President Nelson Mandela today made a passionate appeal to the World Council of Churches to give the same solidarity to the struggle for development and the entrenchment of democracy in Africa that it gave to liberation movements fighting white rule in southern Africa.

Accompanied by Zimbabwean president Dr Robert Mugabe, to the music of the Imilonji KaNtu Choral Society, a choir long associated with the African National Congress, President Mandela received a rapturous reception from more than 3000 participants at the celebrations.

Nelson Mandela has long had the support of the ecumenical movement and of major churches, and today, as on previous occasions, he expressed his deep gratitude to the WCC.

The guest of honour at a ceremony today marking the 50th anniversary of the WCC's foundation, he praised the WCC for "activating the conscience of the world for peace and on behalf of the poor, the disadvantaged and the dispossessed".

One of the most controversial programs of the WCC's 50-year history has been its Program to Combat Racism, launched in 1969, and the special fund from which humanitarian grants were given to liberation movements in southern Africa. The grants were frequently criticised because they were made directly to liberation movements engaged in armed struggle.

"Your support exemplified in the most concrete way the contribution that religion has made to our liberation, from the days when religious bodies took responsibility for the education of the oppressed because it was denied to us by our rulers, to support for our liberation struggle," President Mandela, one of southern Africa's foremost anti-apartheid champions, told the gathering.

"To us in South and southern Africa, and indeed the entire continent, the WCC has always been known as a champion of the oppressed and the exploited.

"On the other hand, the name of the WCC struck fear in the hearts of those who ruled our country during the inhuman days of apartheid," said the president, who was imprisoned from 1962 until 1990 for his struggled against apartheid.

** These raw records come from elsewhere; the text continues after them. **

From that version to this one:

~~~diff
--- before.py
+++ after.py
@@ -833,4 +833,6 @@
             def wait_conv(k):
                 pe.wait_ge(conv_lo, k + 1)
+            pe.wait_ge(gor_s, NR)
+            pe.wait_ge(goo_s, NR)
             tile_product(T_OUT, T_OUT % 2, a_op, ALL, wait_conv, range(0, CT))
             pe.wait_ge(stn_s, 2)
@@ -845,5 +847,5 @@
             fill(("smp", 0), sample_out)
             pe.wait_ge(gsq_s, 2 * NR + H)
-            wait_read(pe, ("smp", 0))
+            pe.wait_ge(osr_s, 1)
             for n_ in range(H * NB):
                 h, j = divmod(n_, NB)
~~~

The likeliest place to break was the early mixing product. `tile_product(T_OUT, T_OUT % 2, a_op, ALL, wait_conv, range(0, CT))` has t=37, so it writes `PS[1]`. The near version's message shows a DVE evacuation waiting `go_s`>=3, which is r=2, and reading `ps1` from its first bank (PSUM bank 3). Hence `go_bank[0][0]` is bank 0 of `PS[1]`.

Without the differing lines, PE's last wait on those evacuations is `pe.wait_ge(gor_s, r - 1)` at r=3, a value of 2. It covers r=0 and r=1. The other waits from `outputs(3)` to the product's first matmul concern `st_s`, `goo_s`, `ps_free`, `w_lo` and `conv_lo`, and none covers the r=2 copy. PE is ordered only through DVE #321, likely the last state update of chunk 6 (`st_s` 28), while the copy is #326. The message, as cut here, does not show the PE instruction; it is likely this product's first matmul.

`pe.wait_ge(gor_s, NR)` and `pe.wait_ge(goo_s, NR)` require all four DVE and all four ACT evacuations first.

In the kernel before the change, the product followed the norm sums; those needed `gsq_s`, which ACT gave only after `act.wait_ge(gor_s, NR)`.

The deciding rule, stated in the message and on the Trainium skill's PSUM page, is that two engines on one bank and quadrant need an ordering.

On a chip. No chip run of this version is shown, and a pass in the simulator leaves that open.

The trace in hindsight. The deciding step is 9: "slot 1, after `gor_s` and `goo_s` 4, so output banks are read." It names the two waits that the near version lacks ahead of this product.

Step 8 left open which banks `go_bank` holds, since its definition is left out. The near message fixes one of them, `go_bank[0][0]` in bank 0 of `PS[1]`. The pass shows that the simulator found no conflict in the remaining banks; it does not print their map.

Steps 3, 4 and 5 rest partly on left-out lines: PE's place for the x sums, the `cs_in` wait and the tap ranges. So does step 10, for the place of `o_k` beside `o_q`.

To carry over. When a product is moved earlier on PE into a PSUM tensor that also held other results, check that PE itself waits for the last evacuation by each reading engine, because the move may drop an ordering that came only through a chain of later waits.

"To mention your name was to incur the wrath of the authorities. To indicate support for your views was to be labelled an enemy of the state."

President Mandela, who was inaugurated as South Africa's president on 10 May 1994, after the country's first non-racial elections, told the assembly that "the eradication of poverty and underdevelopment" was central to the challenge of the new millennium.

"My own continent of Africa dreams of an African renaissance in which, through reconstruction and development, we will overcome the legacy of a devastating past and ensure that peace, human rights, democracy, growth and development are a living reality for all Africans."

President Mandela's visit to Harare for the WCC's 50th anniversary celebrations was announced only on last Friday. Originally his deputy, Thabo Mbeki, had been scheduled to participate.

Linking the struggle against apartheid with the struggle for development, President Mandela told the assembly, "Thirty years ago you launched a program that broke new ground and set new directions for the future.

"You moved beyond the affirmation of the right to resist on the part of oppressed, to the risk of active engagement in the struggle to end oppression.

"Today the WCC is called upon to show that same engagement in the new and more difficult struggle for development and the entrenchment of democracy."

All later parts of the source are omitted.